早上,天还黑着,父亲就把我叫醒来,我背了书包出了门走几步,就站三顺家门口喊三顺。等三顺出来,我们从柴垛上抽了粗木棍子,一起挨个去喊庄里的其他几个上学,一时间,庄里 到处都是喊伙伴上学的声音,惹得家家的狗咬个不停。

从山底上了塬,再走几里路,天终于麻麻亮,我们的脸才一点点生动起来。

赶到学校,离早读还得好一会儿,学校附近的学生都没来,老师宿舍的灯也亮起的不多,但六哥已经早早到了,他家里孩子小,每天忙完放了学就回家。

我捅捅三顺:六哥啥时候来的?

三顺说,你能不能小声点,六哥说了在学校要叫老师哩。

我们就一字排开,拿了皱皱巴巴的书本,站老师宿舍的侧墙下装模作样读起来。

最怕的就是秋季的雨天了,早上起来就得顶块塑料纸,要不一会儿浑身就湿透了,塑料纸是母亲拿用过的化肥袋改的,还没走上塬边,雨水就顺着塑料纸打湿了裤腿,布鞋早就噗嗤噗嗤里面全灌了水,鞋底鞋面都是泥,最后干脆就趟进一道道小水渠走,竟然怎么走都不滑了。

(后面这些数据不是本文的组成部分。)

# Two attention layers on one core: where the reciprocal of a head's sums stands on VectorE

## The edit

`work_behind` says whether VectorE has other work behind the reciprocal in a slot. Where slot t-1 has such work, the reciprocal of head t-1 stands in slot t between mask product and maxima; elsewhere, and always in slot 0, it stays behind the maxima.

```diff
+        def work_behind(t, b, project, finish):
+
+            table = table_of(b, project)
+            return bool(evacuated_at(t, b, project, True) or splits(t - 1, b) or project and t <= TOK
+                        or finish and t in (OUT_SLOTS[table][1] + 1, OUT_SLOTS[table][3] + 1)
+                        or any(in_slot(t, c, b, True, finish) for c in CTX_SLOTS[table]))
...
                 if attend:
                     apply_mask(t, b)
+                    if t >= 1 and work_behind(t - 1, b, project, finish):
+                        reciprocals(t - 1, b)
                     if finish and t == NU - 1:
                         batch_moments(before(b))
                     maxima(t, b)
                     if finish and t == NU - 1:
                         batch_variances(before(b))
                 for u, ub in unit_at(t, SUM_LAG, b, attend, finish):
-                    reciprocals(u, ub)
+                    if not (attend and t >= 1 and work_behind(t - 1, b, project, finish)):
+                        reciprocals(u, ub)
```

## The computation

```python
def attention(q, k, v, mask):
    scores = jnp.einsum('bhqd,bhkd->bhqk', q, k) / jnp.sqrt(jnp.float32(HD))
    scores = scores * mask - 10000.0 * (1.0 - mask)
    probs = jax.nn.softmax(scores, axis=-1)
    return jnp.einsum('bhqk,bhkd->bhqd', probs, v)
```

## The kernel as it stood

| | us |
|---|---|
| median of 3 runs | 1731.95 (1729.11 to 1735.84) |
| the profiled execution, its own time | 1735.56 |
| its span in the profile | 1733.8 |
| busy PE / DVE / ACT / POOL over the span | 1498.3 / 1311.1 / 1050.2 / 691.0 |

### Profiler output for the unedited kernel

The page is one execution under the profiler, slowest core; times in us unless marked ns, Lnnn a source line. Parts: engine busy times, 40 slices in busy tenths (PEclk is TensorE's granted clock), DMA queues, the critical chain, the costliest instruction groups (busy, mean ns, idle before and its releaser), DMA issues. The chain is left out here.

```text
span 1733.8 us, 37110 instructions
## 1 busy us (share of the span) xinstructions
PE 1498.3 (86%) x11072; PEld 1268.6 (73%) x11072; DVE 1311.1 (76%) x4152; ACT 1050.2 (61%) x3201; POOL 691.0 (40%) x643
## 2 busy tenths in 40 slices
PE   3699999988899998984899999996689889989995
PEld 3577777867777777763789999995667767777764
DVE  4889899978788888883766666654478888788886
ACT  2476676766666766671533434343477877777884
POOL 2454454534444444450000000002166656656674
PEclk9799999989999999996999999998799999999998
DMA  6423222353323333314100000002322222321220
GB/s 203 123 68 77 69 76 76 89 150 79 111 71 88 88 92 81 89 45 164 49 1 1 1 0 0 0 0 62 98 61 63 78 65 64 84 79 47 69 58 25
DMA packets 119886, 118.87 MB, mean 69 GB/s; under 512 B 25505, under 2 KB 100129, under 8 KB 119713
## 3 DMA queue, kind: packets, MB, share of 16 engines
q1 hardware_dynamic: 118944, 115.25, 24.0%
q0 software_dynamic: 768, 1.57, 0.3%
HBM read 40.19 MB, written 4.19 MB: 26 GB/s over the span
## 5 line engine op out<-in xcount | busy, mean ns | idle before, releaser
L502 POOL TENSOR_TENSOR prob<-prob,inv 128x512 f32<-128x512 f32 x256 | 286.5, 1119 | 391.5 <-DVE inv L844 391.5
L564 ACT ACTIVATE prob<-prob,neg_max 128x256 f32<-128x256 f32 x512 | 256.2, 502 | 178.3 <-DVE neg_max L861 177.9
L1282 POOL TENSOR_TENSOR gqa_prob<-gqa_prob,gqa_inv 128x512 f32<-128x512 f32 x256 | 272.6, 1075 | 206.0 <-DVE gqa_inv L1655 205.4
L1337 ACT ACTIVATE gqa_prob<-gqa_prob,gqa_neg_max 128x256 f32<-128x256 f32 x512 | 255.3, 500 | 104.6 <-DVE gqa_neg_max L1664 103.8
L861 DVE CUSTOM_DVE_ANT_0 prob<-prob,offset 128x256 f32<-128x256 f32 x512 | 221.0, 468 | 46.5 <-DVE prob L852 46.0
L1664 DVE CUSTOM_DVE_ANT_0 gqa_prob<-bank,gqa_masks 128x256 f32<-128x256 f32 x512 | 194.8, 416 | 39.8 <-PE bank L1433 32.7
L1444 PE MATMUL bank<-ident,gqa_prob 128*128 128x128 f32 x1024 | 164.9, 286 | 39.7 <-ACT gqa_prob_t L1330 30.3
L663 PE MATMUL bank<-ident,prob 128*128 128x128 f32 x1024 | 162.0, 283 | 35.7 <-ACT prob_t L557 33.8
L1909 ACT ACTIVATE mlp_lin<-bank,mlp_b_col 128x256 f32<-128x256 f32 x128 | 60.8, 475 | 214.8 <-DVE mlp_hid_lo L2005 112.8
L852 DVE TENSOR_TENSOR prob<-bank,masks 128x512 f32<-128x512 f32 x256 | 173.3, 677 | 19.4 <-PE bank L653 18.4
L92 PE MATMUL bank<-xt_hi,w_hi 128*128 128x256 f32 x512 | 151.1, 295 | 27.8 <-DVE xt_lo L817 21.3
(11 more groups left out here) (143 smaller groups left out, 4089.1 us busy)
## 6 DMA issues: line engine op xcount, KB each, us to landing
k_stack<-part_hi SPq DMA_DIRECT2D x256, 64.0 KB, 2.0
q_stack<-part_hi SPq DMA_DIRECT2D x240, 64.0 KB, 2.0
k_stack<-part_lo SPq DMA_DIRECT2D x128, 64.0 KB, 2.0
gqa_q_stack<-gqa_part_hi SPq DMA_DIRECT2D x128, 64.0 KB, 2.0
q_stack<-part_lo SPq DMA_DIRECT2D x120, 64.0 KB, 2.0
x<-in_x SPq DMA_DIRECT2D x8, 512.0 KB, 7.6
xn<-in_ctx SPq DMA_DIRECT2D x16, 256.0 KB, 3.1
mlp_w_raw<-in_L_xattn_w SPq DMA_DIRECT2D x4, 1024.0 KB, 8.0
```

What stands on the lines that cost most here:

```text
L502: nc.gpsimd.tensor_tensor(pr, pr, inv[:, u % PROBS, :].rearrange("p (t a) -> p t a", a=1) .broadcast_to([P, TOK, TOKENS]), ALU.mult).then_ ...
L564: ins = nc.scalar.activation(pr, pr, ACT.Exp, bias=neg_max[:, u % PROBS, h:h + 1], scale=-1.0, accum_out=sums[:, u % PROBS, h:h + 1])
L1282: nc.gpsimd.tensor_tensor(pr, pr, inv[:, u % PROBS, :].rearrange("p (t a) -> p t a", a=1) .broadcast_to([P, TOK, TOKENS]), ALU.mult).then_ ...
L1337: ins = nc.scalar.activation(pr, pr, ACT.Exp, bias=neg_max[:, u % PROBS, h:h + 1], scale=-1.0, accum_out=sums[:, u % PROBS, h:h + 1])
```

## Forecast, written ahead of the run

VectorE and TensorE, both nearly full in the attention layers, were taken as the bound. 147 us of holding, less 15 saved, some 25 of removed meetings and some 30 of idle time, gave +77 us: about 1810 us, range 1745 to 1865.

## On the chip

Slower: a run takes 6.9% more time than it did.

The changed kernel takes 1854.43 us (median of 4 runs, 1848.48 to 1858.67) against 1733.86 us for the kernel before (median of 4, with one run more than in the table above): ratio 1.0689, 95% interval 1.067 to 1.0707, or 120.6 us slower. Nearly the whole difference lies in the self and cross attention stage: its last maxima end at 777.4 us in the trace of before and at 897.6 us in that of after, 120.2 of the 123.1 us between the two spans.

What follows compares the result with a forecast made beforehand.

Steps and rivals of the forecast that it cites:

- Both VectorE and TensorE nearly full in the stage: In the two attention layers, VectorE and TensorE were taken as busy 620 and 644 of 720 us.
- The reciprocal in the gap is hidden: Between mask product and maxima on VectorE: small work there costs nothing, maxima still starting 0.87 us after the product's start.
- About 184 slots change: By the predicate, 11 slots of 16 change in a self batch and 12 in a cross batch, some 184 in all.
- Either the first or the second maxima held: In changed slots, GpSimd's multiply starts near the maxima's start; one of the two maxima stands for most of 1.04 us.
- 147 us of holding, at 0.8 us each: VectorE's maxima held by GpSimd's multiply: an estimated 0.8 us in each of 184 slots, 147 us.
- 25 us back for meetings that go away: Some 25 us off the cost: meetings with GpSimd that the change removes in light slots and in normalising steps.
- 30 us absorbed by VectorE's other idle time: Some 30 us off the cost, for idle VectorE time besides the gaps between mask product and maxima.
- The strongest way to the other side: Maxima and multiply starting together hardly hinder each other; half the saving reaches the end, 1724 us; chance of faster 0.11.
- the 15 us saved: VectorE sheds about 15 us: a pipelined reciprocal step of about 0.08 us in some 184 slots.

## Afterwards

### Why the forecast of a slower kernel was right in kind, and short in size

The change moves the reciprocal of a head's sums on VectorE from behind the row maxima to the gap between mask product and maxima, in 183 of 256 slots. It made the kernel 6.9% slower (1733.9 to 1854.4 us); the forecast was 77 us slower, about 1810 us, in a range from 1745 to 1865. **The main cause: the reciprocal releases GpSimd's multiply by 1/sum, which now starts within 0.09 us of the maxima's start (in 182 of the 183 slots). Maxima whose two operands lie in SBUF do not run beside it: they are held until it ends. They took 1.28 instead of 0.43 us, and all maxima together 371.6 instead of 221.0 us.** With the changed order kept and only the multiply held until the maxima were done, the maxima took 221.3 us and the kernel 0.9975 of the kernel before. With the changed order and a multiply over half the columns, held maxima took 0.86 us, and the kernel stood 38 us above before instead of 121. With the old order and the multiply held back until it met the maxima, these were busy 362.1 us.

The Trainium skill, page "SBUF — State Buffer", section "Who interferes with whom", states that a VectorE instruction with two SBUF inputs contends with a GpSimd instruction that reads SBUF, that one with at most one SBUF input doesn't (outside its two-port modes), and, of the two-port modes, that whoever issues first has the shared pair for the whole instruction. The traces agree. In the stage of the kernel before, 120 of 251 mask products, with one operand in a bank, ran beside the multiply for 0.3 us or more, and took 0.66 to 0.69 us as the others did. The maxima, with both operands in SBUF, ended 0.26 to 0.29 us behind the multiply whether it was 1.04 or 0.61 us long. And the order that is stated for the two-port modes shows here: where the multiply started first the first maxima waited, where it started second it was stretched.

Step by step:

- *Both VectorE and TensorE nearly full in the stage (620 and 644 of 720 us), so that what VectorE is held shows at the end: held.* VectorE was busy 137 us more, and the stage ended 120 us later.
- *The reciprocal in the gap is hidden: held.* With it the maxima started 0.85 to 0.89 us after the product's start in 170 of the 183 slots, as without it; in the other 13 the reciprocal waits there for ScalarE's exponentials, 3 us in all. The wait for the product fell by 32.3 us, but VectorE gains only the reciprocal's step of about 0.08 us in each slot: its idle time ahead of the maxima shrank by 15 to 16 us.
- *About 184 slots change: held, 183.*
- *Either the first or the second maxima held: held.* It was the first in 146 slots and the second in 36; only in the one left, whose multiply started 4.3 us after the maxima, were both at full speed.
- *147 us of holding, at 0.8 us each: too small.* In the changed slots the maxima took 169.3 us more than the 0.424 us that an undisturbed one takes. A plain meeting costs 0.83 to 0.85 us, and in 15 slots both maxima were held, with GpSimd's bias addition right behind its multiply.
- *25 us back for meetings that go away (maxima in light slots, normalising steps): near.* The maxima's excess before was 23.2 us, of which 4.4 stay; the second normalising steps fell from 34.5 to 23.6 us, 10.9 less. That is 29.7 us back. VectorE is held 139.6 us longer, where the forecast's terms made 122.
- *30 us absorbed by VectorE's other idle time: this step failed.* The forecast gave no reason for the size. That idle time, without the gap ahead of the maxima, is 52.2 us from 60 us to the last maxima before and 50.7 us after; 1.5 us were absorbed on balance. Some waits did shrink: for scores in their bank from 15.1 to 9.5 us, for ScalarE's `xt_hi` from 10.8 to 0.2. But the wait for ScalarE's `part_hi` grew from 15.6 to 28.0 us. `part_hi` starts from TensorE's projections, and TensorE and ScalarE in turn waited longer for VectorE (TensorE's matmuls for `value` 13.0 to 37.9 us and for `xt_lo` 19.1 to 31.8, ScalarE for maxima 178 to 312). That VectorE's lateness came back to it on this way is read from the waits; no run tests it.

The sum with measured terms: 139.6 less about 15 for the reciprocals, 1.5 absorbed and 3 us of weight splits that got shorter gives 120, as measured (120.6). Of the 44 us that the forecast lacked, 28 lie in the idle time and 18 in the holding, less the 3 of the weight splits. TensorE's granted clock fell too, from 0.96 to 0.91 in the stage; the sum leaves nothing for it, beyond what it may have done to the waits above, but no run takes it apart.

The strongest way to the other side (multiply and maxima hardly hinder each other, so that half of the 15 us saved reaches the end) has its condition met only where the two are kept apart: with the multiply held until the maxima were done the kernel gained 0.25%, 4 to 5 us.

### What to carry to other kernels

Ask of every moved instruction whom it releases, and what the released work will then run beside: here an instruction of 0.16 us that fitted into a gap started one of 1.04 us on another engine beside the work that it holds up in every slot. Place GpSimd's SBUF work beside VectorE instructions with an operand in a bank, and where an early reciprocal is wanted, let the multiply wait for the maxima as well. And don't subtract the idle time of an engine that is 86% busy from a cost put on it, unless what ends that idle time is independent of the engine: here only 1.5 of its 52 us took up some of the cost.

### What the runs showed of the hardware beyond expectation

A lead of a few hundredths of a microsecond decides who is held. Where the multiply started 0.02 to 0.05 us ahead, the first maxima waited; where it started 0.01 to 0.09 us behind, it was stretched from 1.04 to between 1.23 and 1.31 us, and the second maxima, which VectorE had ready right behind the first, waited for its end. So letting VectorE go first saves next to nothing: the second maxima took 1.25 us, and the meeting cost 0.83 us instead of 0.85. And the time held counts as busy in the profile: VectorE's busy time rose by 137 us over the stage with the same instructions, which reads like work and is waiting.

到了学校,六哥还是早早已到。我抖落塑料纸上的雨水,放教室外的窗台上,倒了鞋子里的水,再使劲的拧,又把泡的发白发皱的脚塞进布鞋,这样的一整个早上,上课很是难捱。

大雪天,早上,屋门半天推不开,才发现雪把门口都堵了,踩进去,脚就不见了。脚拔出来了,鞋子却留在了雪窝里。

坡口处,呼啸了一夜的北风吹得积雪都卷到了低矮处,找不到路面在哪儿,好在来去走了无数回,哪儿有坑,哪儿是高处,都熟记于心,借着路两边的一根蒿草,一棵歪脖子树做参照,才一步一顿地踩出一个个深窝,前面一个高年级的用大脚踩出脚窝子,后面的依次跟上来。

这样的早晨,到了学校,大家站背风处,半天都缓不过神喘不过气,开始一起跺脚,呵气,搓脸。

六哥还是早早到了。

四年级开始,六哥给我们教语文数学,这让我对语文这门课大开眼界。

六哥让我们查字典,生字,词语,组词,然后让我们讨论,段落层次怎么分,自己总结提炼中心,作文就更稀奇了,必须是写自己的事,这让我很是绞尽了脑汁,每天放学后,割草放牛都要考虑这次作文该怎么写,完了又要我们一遍遍的修改,又交给同桌修改。最后他修改。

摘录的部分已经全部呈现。